Logistics-focused staff corps of the United States Navy

The Navy Supply Corps is the United States Navy staff corps concerned with supply, logistics, combat support, readiness, contracting, and fiscal matters.

==Duties==
Commissioned officers in the Supply Corps practice a variety of disciplines, including supply management, expeditionary logistics, inventory control, disbursement, financial management, contracting, information systems, operations analysis, material and operational logistics, fuels management, food service, and physical distribution.

Supply Corps officers are widely distributed throughout the Navy and Department of Defense; they are typically billeted to an operational command (sub, ship, EODMU, Seal Team, NMCB/ACB, etc) or shore activity's supply department, or to a supply unit or command, such as Navy Expeditionary Logistics Support Groups (NAVELSG), Fleet Logistics Centers (FLCs) or Navy Special Warfare (SPECWAR) Logistics Groups which support the United States Navy SEALs.

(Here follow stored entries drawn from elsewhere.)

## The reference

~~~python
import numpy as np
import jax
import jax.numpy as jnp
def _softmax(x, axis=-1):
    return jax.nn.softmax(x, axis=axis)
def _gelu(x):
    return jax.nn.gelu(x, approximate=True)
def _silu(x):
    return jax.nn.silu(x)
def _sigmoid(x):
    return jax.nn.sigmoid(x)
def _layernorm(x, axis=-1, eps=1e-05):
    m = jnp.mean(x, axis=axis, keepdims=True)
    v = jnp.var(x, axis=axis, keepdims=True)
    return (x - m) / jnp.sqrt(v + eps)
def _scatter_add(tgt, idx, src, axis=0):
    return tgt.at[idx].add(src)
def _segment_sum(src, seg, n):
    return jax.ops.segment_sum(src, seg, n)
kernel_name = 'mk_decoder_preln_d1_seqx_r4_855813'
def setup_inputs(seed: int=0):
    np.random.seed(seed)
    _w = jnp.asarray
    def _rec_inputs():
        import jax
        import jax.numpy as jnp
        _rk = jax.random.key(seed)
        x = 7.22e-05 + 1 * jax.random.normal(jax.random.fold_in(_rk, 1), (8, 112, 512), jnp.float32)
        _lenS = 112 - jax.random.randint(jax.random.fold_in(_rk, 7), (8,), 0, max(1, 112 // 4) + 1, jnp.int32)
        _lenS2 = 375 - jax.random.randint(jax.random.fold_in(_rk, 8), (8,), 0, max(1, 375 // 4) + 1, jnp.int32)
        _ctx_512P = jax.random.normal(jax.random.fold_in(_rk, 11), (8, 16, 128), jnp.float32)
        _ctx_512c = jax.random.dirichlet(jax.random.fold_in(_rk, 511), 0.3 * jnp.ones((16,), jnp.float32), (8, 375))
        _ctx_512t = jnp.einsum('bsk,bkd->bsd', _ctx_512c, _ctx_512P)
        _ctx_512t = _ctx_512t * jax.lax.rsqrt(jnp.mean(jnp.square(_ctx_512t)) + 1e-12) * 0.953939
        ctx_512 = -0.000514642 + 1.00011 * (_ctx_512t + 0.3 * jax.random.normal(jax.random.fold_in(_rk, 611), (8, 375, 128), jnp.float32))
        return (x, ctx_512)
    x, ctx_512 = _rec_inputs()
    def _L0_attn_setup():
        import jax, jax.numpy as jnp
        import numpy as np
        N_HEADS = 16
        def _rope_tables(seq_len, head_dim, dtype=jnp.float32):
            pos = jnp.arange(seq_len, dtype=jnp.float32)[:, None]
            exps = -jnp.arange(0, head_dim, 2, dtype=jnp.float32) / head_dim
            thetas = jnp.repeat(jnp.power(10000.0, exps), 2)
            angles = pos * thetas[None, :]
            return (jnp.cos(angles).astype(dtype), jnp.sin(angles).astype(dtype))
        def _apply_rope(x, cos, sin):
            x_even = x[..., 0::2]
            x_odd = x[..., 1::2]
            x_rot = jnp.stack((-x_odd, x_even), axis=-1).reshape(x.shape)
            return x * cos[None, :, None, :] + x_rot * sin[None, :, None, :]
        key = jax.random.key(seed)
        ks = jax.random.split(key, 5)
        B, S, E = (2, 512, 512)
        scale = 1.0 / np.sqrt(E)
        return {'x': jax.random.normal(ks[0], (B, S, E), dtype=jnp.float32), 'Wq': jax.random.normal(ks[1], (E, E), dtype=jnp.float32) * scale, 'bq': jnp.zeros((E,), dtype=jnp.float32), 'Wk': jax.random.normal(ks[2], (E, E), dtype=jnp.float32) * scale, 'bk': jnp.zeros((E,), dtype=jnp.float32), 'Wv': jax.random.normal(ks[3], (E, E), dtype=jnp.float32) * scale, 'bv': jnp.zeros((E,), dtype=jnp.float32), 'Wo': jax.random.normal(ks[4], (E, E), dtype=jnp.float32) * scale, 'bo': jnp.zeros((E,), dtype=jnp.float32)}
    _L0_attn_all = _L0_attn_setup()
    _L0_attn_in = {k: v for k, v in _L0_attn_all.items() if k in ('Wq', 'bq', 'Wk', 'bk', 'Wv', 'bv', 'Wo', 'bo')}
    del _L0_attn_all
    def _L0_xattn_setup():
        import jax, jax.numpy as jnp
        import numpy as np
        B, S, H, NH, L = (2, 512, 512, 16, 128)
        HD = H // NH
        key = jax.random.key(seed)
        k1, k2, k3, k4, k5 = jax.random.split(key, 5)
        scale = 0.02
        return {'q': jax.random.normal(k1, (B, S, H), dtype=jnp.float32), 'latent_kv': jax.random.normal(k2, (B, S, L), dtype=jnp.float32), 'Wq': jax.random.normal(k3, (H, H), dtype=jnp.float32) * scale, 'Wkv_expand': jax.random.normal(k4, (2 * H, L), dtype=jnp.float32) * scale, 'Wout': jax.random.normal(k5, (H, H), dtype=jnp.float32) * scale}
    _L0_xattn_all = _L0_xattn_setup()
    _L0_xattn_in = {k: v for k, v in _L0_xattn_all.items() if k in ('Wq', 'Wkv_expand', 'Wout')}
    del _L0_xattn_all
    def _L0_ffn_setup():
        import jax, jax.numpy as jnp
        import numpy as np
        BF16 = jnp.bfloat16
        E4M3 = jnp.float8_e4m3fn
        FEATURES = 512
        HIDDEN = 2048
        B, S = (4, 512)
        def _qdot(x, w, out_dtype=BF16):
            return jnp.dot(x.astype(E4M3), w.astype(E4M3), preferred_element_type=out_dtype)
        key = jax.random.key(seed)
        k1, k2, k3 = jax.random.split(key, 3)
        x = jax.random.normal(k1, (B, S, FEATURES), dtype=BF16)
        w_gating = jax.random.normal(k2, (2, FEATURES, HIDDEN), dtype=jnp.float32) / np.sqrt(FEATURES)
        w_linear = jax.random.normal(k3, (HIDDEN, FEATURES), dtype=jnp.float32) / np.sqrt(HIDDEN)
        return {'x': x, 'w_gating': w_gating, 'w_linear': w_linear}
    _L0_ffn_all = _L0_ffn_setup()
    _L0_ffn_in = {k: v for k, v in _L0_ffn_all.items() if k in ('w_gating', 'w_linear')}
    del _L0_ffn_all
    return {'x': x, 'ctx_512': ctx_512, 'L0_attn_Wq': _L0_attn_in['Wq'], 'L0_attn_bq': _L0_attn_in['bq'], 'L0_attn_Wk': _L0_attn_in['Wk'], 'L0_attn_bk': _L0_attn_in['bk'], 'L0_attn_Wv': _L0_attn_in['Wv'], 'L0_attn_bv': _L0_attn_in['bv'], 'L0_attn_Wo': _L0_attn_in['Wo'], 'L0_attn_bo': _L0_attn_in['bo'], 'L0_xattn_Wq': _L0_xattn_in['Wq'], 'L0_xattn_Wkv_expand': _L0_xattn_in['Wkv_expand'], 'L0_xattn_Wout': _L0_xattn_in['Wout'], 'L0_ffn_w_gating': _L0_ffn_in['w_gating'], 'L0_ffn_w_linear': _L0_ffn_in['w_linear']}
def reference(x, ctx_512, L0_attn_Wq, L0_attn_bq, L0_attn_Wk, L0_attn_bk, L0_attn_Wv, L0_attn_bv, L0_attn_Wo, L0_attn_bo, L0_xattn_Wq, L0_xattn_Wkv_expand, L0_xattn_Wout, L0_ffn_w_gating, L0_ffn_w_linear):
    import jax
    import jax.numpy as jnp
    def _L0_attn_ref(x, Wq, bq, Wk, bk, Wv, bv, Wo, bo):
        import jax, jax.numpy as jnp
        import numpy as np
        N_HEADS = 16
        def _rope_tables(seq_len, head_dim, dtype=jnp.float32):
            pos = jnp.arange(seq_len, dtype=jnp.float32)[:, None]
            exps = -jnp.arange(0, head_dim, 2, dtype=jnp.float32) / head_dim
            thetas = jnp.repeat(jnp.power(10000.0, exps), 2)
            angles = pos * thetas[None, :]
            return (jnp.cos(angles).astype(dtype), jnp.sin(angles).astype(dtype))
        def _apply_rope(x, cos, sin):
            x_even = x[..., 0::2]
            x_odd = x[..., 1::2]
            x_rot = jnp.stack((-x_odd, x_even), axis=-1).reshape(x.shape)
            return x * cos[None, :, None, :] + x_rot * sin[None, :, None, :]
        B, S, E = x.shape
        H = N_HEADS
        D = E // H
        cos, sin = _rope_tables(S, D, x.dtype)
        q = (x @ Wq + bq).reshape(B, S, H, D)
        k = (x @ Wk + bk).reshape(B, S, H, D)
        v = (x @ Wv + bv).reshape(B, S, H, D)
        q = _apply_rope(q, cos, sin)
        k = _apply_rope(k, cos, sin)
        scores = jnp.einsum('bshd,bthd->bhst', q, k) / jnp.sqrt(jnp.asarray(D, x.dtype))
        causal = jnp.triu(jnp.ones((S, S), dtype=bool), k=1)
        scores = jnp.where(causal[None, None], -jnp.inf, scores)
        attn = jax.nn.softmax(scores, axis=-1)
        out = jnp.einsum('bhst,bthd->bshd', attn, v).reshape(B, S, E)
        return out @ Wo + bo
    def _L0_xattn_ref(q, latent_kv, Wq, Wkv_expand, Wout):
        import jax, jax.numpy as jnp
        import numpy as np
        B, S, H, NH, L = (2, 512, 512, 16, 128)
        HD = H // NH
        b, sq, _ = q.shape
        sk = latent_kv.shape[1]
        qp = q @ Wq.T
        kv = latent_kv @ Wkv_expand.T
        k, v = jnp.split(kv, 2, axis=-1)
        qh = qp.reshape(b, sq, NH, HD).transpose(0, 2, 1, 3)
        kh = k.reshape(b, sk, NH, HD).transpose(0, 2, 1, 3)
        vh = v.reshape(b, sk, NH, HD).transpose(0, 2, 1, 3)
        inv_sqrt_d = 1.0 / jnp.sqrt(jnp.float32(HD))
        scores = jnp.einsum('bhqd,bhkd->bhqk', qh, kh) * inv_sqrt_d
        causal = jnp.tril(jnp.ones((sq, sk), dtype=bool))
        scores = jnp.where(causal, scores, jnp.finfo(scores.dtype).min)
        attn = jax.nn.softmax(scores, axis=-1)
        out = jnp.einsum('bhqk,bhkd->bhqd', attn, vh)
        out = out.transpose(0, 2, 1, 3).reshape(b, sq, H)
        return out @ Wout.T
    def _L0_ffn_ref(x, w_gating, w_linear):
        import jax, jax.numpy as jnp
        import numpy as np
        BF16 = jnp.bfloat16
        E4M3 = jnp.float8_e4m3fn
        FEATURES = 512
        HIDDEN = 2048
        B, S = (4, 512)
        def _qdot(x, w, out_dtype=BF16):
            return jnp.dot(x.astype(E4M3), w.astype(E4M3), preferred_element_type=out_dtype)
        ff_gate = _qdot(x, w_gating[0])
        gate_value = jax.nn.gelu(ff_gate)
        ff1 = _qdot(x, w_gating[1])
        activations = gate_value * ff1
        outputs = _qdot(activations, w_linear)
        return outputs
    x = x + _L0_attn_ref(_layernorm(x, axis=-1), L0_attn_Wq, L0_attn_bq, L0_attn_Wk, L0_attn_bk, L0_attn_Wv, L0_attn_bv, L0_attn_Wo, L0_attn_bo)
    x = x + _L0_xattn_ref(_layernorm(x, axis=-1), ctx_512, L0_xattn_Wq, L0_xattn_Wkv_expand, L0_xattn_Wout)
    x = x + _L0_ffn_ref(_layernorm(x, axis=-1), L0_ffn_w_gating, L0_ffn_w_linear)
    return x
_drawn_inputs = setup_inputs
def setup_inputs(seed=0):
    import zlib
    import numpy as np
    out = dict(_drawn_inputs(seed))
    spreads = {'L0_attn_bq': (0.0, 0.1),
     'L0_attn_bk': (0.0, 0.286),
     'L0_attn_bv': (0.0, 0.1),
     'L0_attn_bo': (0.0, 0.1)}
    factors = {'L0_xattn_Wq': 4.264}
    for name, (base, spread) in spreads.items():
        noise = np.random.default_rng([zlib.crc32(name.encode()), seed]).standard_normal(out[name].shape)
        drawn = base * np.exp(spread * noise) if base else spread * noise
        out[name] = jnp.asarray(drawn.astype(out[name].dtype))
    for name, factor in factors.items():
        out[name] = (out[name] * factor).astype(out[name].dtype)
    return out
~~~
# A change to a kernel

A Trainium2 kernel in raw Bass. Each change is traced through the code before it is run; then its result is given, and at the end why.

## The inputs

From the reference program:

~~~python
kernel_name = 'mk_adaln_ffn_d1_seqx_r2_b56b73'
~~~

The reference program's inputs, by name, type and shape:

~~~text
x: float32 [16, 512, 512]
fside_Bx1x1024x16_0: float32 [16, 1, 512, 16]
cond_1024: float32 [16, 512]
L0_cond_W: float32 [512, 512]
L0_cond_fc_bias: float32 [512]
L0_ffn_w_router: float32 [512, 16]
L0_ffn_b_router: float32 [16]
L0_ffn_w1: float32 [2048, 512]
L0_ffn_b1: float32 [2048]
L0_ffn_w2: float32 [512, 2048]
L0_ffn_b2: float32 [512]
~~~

Ratings that compose the U.S. Navy enlisted Supply community are:

- Logistics Specialist (LS) – assist in managing inventories and ordering of parts and supplies, financial management, contracting, and mail
- Culinary Specialist (CS) – manage and execute all food-service operations
- Retail Services Specialist (RS) – assist in managing shipboard retail and service activities
- Personnel specialist (PS) - manage disbursing and pay

==History==

===Pursers===

Purser Samuel Hambleton designed and procured Oliver Hazard Perry's iconic Lake Erie battle flag

The Supply Corps emerged from the traditions of ashore naval logistics and the shipboard position of Purser, which had been in use with the Royal Navy since the 14th Century. The ship's Purser was primarily responsible for the handling of money and the procurement and keeping of stores and supplies.

The Supply Corps considers as its birthday 23 February 1795, when the nation's first Purveyor of Public Supplies, Tench Francis Jr., was appointed by President George Washington.

American Pursers served with distinction from the earliest days; Samuel Hambleton was a purser officer serving on Oliver Hazard Perry's flagship, the USS Lawrence, during the Battle of Lake Erie, when he volunteered to work a gun and aided in the Americans' eventual victory. Hambleton was severely wounded by a cannonball that fell onto him from the rigging of the ship.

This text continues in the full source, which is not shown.